Predicting Stellar-Mass Black Hole Populations in Globular Clusters

Recent discoveries of black hole (BH) candidates in Galactic and extragalactic globular clusters (GCs) have ignited interest in understanding how BHs dynamically evolve in a GC and the number of BHs ($N_{\rm{BH}}$) that may still be retained by today's GCs. Numerical models show that even if stellar-mass BHs are retained in today's GCs, they are typically in configurations that are not directly detectable. We show that a suitably defined measure of mass segregation ($\Delta$) between, e.g., giants and low-mass main-sequence stars, can be an effective probe to indirectly estimate $N_{\rm{BH}}$ in a GC aided by calibrations from numerical models. Using numerical models including all relevant physics we first show that $N_{\rm{BH}}$ is strongly anticorrelated with $\Delta$ between giant stars and low-mass main-sequence stars. We apply the distributions of $\Delta$ vs $N_{\rm{BH}}$ obtained from models to three Milky Way GCs to predict the $N_{\rm{BH}}$ retained by them at present.

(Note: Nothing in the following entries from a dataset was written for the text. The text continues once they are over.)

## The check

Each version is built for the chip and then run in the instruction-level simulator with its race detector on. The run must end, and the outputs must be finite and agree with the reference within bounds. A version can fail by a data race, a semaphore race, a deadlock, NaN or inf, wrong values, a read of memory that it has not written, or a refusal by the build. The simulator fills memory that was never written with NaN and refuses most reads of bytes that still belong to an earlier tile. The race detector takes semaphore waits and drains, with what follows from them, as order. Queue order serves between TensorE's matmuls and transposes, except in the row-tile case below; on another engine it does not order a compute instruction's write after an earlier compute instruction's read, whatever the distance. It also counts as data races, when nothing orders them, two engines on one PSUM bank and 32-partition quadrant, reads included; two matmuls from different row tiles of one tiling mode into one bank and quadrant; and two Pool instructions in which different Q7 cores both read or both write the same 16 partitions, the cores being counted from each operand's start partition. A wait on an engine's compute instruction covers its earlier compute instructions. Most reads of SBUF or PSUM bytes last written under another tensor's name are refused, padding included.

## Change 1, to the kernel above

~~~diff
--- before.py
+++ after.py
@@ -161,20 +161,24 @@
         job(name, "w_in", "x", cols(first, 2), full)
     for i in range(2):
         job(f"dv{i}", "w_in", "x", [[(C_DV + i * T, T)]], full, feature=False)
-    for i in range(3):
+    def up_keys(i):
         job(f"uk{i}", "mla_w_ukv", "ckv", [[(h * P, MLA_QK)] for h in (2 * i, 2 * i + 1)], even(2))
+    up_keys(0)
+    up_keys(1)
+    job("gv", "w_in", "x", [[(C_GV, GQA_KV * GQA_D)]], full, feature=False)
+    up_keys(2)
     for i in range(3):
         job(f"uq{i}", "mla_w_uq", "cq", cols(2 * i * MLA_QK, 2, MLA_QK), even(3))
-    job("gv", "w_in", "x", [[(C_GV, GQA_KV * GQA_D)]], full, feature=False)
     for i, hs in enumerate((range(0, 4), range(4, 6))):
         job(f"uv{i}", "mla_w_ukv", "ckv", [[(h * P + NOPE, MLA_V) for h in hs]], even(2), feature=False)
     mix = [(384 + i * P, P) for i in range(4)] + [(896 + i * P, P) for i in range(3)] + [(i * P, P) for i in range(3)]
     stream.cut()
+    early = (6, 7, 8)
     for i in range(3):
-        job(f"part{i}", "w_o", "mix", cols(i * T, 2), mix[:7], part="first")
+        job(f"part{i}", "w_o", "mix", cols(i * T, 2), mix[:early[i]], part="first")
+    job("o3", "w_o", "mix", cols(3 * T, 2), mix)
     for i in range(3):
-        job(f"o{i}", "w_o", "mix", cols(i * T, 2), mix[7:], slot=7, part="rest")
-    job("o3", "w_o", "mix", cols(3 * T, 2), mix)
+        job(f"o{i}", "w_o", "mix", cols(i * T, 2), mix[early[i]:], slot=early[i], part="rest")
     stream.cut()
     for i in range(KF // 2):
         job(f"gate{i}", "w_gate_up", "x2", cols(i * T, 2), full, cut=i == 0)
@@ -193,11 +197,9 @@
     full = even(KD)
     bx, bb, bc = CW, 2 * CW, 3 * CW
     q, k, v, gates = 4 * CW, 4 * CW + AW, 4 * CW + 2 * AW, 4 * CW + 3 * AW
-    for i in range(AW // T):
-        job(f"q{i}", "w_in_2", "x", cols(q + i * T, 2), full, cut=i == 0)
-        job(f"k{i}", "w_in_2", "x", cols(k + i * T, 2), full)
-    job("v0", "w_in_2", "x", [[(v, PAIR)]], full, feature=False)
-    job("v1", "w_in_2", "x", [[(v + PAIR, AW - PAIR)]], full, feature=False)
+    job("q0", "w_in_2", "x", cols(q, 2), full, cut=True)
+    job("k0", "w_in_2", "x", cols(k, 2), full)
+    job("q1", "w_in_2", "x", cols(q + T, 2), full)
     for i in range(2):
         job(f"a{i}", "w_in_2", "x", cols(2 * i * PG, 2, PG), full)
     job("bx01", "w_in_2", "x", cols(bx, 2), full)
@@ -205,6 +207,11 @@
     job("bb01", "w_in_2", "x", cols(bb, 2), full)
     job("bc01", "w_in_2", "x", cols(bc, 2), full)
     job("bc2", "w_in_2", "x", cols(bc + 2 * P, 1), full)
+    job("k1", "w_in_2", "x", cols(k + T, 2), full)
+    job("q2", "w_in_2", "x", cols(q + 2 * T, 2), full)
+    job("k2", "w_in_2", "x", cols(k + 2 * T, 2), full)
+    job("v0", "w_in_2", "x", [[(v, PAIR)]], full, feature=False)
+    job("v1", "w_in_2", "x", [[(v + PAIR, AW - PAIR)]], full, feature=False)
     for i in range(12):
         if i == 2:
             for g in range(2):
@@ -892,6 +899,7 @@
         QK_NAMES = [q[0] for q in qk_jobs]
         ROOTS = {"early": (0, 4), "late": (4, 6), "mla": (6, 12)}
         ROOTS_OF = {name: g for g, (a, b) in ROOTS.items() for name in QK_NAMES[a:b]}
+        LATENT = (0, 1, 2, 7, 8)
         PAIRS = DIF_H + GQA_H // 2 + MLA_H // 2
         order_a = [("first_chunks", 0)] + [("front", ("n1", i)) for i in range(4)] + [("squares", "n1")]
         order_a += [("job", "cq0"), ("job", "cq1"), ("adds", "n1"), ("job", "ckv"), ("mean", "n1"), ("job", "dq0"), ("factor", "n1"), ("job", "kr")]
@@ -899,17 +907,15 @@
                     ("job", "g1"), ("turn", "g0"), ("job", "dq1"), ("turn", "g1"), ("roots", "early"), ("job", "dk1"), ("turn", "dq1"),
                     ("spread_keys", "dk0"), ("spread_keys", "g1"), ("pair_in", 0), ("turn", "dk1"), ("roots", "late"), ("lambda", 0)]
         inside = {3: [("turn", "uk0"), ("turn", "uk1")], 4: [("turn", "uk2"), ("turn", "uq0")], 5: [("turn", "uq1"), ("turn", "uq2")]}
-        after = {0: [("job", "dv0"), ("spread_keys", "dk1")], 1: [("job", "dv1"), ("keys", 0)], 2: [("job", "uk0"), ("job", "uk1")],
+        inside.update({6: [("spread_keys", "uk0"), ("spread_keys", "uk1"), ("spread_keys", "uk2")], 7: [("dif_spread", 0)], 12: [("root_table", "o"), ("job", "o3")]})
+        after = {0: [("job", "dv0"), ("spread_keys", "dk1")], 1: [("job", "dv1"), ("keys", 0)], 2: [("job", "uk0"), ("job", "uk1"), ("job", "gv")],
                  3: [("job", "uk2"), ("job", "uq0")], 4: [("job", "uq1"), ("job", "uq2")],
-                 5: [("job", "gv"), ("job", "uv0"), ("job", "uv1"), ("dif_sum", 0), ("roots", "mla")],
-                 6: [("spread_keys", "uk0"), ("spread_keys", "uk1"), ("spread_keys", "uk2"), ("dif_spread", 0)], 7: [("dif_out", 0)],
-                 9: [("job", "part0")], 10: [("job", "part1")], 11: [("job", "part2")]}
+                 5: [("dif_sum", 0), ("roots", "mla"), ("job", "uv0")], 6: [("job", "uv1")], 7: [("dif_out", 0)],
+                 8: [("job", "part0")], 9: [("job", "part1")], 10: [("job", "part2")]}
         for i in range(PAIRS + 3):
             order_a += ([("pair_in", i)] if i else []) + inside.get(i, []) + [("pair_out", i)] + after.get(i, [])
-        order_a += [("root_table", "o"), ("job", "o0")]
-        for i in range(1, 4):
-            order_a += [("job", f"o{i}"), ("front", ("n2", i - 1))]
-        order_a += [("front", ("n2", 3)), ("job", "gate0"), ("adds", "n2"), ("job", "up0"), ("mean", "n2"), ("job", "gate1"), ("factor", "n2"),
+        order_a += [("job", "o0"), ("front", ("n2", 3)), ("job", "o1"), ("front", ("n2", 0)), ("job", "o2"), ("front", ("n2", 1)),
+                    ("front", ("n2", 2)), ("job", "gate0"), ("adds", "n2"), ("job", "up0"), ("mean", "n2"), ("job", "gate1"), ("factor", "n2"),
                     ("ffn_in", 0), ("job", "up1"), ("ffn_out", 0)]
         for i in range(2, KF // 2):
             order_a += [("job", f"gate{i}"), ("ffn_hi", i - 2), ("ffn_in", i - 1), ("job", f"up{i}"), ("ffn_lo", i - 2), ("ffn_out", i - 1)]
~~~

We calculate $\Delta$ using the publicly available ACS survey data for 47 Tuc, M 10, and M 22, all with identified stellar-mass BH candidates. Using these measured $\Delta$ and distributions of $\Delta$ vs $N_{\rm{BH}}$ from models as calibration we predict distributions for $N_{\rm{BH}}$ expected to be retained in these GCs. For 47 Tuc, M 10, and M 22 our predicted distributions peak at $N_{\rm{BH}}\approx20$, $24$, and $50$, whereas, within the $2\sigma$ confidence level, $N_{\rm{BH}}$ can be up to $\sim150$, $50$, and $200$, respectively.